Data extracted from a collection
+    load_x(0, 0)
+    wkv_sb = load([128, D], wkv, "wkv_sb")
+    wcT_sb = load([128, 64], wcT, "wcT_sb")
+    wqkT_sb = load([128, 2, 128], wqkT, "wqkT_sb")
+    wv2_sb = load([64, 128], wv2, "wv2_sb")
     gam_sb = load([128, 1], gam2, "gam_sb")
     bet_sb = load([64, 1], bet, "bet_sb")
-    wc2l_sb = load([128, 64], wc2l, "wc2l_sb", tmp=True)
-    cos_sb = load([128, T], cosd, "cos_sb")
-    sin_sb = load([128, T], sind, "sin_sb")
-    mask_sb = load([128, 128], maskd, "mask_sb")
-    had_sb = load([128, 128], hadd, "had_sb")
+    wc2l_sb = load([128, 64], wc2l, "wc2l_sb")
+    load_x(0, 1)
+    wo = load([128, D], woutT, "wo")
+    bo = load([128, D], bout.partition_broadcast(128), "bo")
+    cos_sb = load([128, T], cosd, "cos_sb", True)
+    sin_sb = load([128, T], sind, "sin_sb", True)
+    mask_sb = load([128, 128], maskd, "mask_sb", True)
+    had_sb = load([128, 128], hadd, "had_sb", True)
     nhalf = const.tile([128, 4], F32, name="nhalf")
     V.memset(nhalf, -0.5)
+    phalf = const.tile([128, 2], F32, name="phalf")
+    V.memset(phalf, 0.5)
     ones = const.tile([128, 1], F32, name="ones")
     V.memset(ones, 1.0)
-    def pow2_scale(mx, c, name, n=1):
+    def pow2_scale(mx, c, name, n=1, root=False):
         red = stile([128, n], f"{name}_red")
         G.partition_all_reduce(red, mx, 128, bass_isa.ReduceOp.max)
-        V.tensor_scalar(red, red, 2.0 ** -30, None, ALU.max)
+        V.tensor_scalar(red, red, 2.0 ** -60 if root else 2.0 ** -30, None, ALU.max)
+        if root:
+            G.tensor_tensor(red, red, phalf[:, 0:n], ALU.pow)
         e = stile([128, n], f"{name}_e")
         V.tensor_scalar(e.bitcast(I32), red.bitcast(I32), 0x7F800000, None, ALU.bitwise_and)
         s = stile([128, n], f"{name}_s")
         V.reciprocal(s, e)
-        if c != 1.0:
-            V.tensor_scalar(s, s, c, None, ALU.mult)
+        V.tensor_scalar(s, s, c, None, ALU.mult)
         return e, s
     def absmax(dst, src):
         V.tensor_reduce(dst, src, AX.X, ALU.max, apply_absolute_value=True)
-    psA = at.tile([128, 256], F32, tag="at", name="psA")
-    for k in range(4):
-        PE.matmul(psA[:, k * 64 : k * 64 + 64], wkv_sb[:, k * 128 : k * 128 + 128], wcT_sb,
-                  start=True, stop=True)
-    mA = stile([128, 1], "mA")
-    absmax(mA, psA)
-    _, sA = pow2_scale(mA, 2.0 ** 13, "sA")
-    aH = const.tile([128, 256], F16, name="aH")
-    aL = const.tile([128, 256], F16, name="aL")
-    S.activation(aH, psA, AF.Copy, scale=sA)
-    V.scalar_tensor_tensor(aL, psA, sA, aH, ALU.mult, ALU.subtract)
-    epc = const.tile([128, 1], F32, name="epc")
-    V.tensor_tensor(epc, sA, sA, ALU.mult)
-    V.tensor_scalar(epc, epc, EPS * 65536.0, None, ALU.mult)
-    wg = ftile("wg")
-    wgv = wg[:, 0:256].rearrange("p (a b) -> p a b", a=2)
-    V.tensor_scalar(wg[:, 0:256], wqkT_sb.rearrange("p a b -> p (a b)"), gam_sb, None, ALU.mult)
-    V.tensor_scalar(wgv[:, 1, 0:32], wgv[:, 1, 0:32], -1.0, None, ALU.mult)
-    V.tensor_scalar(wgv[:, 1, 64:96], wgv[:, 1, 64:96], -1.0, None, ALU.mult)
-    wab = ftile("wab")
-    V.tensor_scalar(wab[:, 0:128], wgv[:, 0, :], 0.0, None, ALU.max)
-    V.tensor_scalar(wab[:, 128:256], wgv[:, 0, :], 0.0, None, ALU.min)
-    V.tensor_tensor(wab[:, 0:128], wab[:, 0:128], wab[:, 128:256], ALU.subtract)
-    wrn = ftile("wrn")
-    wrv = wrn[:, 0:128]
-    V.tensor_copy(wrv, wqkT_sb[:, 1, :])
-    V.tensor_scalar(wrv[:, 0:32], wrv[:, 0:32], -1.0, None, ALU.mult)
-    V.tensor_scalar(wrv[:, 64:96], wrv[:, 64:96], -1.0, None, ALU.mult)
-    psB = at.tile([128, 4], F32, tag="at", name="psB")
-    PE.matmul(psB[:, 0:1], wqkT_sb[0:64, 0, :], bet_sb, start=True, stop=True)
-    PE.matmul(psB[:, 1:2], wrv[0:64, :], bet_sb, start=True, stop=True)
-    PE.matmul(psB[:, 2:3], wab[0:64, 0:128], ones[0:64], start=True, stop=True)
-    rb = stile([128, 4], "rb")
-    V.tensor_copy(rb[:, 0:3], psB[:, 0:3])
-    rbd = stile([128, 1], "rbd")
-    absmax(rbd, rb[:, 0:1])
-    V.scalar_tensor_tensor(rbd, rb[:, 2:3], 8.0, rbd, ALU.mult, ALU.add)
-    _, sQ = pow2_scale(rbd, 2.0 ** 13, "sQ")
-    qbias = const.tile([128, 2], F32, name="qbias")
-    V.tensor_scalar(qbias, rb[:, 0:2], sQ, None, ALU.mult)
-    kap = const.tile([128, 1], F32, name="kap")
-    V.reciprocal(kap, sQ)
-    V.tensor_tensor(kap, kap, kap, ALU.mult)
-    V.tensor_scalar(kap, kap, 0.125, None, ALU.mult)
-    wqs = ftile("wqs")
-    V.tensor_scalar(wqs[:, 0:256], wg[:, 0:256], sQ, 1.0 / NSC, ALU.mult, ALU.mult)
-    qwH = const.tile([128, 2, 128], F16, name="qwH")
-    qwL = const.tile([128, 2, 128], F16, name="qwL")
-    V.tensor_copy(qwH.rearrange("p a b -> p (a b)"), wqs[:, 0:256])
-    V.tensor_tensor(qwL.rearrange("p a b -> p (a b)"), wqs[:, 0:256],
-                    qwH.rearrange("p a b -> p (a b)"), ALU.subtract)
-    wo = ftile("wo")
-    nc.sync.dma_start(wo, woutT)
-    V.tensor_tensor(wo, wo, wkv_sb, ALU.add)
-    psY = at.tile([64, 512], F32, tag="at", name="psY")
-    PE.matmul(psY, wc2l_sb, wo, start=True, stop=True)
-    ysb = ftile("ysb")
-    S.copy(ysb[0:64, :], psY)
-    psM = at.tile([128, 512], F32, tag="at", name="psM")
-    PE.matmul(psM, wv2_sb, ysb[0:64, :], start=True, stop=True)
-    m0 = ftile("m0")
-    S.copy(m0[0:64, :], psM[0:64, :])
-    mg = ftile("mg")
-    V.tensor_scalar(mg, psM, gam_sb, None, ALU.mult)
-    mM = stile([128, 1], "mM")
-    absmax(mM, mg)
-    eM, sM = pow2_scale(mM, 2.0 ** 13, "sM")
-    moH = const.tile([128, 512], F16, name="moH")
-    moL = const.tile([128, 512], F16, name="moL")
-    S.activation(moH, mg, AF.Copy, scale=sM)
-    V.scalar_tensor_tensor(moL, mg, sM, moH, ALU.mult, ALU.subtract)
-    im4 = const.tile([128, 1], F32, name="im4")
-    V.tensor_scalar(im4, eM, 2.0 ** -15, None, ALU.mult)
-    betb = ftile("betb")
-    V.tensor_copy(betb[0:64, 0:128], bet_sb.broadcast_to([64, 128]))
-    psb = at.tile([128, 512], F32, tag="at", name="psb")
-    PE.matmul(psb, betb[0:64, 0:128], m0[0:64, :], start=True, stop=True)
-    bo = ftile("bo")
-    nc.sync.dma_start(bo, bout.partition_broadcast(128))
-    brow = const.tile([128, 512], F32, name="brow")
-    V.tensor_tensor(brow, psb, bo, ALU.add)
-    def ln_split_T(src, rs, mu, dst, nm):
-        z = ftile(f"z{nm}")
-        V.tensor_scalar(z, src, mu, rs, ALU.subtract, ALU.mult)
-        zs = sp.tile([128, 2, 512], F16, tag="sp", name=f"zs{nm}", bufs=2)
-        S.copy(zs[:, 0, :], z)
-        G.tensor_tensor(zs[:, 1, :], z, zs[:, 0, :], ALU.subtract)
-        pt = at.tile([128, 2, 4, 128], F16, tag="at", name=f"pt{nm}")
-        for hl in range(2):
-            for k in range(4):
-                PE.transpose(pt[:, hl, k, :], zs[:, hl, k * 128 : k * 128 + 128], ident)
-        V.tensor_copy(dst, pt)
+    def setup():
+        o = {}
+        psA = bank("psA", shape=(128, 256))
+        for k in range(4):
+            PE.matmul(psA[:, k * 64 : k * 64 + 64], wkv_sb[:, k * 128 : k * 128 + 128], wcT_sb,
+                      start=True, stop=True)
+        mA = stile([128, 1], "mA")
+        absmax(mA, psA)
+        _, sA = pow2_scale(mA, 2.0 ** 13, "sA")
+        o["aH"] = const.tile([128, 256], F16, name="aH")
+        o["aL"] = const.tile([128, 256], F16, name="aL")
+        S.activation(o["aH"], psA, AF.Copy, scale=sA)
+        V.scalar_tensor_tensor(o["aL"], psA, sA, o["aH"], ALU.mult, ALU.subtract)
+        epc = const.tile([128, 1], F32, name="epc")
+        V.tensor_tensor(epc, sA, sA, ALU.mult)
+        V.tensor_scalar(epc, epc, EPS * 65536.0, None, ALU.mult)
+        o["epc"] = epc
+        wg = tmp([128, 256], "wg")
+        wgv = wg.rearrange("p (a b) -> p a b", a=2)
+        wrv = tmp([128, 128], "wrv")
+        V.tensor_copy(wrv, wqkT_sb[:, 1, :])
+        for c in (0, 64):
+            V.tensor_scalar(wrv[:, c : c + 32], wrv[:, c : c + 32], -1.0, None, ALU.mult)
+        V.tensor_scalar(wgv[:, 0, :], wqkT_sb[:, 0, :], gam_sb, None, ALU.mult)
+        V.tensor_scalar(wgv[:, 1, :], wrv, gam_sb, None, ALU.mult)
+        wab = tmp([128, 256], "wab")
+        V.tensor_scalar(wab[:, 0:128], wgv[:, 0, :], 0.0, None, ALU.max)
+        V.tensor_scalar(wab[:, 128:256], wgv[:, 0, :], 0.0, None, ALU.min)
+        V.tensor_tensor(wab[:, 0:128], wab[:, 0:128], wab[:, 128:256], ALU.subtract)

* * *

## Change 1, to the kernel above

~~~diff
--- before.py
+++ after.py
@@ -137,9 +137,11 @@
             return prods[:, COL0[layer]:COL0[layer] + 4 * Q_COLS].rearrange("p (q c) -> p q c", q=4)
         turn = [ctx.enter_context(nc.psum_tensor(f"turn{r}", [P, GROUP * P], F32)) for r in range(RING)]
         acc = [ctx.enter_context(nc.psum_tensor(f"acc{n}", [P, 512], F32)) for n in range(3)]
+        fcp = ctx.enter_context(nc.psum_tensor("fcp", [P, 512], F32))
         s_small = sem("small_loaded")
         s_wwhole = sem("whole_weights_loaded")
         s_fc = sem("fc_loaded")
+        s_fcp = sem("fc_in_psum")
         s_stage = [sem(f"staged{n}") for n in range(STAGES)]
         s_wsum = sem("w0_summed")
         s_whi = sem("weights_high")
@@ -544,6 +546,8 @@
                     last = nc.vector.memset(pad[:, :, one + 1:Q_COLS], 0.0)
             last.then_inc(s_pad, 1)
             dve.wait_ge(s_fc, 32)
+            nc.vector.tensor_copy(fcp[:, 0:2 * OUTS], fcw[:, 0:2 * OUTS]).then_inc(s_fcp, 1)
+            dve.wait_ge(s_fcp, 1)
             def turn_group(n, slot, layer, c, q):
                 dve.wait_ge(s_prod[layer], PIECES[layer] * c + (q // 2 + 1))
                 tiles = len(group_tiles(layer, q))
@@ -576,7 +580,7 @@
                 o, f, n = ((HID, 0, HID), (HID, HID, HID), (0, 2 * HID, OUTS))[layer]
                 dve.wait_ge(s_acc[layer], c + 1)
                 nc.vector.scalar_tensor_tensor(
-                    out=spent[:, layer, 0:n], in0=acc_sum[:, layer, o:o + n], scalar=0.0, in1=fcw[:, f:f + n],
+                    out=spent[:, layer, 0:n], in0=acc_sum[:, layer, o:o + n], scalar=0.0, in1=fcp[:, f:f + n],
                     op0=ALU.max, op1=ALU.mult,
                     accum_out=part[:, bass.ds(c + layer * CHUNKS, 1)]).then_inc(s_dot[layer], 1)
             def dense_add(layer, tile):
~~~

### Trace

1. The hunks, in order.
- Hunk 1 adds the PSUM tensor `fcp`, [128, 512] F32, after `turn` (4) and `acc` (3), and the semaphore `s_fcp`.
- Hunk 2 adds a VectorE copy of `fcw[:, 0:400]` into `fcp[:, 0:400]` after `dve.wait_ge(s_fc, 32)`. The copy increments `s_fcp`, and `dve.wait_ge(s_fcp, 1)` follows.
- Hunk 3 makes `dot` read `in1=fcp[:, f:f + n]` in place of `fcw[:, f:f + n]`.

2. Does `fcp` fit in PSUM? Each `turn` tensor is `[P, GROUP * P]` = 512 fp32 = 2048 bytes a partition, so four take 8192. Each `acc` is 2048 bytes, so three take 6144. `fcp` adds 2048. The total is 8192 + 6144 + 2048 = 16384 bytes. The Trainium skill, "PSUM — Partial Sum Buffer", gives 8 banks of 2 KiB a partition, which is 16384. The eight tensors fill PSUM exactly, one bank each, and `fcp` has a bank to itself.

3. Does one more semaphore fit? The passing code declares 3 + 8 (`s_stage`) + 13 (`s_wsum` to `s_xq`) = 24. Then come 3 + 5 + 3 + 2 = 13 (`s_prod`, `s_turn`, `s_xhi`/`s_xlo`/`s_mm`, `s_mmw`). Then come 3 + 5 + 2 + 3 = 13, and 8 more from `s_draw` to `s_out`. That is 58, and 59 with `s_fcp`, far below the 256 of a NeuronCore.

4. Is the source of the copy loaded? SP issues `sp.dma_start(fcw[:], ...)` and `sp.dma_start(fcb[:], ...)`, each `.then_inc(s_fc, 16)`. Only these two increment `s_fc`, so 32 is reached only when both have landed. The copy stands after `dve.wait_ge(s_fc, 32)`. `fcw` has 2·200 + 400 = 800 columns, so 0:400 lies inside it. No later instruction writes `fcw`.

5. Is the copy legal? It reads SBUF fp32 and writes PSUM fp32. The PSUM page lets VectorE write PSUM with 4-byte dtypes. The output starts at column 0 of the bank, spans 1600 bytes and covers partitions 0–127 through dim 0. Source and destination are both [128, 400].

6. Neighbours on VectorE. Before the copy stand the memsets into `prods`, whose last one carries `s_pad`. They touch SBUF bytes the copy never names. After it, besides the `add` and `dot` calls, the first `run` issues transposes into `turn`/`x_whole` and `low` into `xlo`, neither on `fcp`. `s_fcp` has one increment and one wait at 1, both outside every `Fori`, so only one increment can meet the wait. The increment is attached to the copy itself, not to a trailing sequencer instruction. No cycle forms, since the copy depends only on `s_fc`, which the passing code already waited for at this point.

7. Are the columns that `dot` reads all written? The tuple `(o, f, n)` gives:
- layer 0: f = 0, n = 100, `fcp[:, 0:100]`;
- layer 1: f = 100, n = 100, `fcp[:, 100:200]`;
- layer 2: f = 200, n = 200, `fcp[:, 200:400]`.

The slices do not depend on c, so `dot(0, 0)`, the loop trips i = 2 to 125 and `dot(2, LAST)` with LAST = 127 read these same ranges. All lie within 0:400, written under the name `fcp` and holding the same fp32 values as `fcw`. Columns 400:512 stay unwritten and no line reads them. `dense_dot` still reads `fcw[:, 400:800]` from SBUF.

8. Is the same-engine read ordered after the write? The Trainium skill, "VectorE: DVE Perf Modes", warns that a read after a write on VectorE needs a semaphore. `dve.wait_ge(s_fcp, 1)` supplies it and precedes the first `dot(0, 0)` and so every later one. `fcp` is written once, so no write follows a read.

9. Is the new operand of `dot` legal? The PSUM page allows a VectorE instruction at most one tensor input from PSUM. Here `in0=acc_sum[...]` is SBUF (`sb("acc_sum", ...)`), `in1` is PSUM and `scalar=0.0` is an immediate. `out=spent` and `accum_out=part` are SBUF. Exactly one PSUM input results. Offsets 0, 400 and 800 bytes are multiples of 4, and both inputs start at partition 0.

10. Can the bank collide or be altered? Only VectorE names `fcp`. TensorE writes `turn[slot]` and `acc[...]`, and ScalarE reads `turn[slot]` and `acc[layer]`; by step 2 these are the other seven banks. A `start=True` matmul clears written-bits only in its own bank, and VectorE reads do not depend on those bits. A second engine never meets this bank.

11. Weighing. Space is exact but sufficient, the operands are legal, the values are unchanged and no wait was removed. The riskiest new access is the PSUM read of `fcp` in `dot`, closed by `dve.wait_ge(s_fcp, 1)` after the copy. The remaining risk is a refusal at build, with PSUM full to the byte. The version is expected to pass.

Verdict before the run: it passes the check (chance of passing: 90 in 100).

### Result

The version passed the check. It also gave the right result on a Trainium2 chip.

---

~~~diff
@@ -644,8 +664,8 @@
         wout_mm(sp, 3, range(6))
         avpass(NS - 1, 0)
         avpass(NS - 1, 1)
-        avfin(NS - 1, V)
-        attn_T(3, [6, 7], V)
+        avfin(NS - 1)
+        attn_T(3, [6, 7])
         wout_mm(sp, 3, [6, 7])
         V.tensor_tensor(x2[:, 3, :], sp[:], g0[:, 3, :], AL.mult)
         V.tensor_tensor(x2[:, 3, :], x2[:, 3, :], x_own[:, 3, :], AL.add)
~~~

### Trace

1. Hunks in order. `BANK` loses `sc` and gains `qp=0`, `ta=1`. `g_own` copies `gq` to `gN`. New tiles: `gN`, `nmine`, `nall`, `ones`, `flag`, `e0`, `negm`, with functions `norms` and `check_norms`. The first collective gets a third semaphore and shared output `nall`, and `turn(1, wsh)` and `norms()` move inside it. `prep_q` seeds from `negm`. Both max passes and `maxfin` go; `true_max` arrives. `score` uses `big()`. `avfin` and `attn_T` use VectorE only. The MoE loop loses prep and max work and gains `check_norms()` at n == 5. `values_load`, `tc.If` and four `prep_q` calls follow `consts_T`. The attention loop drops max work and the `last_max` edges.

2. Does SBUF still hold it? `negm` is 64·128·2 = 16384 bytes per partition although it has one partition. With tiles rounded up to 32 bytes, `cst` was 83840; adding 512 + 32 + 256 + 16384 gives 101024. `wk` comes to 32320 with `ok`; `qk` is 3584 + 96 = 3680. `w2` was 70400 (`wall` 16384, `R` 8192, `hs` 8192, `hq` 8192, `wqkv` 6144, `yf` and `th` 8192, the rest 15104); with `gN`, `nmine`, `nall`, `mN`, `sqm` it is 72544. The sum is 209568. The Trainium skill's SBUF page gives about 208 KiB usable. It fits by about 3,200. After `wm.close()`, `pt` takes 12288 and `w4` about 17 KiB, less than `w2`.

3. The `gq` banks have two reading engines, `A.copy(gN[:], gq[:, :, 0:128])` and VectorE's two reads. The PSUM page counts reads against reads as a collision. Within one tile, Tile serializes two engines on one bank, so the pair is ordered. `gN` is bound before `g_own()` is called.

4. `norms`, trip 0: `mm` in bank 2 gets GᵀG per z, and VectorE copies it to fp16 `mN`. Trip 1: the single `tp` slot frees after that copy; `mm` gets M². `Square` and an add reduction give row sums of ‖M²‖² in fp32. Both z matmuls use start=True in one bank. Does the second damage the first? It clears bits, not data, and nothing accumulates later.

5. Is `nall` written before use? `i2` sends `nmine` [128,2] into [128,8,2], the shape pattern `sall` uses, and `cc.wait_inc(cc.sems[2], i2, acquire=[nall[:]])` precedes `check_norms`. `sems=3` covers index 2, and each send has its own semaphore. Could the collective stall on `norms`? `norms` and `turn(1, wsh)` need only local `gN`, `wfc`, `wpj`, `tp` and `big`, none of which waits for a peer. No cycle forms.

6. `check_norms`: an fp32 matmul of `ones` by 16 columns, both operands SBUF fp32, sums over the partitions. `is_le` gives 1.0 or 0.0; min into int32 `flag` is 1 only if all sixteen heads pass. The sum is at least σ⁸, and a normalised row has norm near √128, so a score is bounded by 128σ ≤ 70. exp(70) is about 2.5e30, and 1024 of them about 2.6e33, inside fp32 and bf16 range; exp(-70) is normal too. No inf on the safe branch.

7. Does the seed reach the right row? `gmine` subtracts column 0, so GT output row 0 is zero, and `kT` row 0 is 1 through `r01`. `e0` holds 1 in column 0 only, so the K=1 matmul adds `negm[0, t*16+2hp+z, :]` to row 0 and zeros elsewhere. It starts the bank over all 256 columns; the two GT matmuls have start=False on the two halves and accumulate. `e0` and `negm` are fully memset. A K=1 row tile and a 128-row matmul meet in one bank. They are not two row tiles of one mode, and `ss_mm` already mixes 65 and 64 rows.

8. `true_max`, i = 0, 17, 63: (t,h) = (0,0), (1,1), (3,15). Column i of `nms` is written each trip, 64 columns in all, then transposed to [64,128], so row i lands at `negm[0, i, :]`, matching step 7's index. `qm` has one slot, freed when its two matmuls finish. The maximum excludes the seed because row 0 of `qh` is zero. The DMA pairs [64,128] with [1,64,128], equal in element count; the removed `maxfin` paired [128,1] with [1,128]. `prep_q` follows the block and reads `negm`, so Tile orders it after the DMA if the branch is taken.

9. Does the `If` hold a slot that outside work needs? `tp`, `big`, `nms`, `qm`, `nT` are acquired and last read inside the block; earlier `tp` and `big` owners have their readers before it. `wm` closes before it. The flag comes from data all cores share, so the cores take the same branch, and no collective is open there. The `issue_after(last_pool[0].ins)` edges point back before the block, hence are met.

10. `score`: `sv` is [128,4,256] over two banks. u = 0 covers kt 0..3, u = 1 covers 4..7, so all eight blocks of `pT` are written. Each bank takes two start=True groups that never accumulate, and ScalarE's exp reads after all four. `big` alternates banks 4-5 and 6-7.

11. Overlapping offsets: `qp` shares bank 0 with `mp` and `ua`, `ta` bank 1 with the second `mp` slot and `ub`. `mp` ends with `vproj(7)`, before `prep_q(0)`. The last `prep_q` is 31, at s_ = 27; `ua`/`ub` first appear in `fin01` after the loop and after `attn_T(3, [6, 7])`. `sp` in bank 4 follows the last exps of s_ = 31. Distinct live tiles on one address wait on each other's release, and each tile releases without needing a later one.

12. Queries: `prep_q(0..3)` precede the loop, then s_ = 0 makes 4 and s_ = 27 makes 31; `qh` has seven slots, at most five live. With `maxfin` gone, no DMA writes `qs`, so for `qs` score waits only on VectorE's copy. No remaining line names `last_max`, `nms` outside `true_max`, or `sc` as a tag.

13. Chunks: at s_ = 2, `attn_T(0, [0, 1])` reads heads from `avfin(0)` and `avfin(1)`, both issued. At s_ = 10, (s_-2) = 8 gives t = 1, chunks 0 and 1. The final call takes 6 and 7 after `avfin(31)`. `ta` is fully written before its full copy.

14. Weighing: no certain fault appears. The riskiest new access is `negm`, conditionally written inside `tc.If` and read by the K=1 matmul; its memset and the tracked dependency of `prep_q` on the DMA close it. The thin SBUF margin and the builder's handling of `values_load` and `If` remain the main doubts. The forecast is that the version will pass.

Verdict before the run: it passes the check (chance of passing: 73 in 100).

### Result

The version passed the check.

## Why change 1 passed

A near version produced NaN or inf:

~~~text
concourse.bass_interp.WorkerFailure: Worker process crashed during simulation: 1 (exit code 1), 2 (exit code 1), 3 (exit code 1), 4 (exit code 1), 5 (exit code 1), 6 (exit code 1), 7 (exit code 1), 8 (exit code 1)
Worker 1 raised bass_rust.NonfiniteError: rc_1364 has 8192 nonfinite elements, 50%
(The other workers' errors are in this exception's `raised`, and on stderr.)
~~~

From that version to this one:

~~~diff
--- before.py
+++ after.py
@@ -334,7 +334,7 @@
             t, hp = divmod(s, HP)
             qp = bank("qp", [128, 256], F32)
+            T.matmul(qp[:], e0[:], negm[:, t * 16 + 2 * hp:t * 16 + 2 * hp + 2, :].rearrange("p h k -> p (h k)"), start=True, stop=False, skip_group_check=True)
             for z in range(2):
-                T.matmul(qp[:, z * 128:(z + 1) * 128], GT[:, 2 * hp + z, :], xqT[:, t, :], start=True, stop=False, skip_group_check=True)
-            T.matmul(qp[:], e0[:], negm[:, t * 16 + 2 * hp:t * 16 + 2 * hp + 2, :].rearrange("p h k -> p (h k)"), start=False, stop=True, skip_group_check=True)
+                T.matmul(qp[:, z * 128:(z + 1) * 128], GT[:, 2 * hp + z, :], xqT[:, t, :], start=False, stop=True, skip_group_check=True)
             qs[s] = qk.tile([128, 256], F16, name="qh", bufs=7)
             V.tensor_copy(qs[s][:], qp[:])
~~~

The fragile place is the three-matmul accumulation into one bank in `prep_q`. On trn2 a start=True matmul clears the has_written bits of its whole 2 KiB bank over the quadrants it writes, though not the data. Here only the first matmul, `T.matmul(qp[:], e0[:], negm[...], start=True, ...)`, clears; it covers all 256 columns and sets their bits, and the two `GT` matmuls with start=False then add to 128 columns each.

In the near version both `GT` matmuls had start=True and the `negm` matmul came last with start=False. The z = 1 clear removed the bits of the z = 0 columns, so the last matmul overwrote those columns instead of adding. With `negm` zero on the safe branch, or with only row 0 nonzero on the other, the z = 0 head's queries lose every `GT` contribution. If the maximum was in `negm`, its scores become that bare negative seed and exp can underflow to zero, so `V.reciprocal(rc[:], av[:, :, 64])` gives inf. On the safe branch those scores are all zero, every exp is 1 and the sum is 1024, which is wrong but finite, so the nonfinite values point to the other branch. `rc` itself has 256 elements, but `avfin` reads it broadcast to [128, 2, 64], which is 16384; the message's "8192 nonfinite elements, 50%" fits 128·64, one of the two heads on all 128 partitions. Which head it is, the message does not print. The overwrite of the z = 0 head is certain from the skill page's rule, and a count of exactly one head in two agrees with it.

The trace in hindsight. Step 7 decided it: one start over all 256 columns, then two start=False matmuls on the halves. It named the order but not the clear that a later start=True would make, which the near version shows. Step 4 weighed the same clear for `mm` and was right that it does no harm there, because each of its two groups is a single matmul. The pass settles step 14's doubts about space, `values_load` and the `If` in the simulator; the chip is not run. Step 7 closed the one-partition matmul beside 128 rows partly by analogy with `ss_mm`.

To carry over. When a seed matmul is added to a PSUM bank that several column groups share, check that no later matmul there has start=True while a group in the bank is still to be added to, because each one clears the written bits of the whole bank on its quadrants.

* [EXERCISE DETAILS]: Look above for the line with "branch is taken." and the line with "9. Does the"; transcribe both and all lines in between, exactly, and nothing else.

* [SOLUTION TO THIS TASK]:
8. `true_max`, i = 0, 17, 63: (t,h) = (0,0), (1,1), (3,15). Column i of `nms` is written each trip, 64 columns in all, then transposed to [64,128], so row i lands at `negm[0, i, :]`, matching step 7's index. `qm` has one slot, freed when its two matmuls finish. The maximum excludes the seed because row 0 of `qh` is zero. The DMA pairs [64,128] with [1,64,128], equal in element count; the removed `maxfin` paired [128,1] with [1,128]. `prep_q` follows the block and reads `negm`, so Tile orders it after the DMA if the branch is taken.

9. Does the `If` hold a slot that outside work needs? `tp`, `big`, `nms`, `qm`, `nT` are acquired and last read inside the block; earlier `tp` and `big` owners have their readers before it. `wm` closes before it. The flag comes from data all cores share, so the cores take the same branch, and no collective is open there. The `issue_after(last_pool[0].ins)` edges point back before the block, hence are met.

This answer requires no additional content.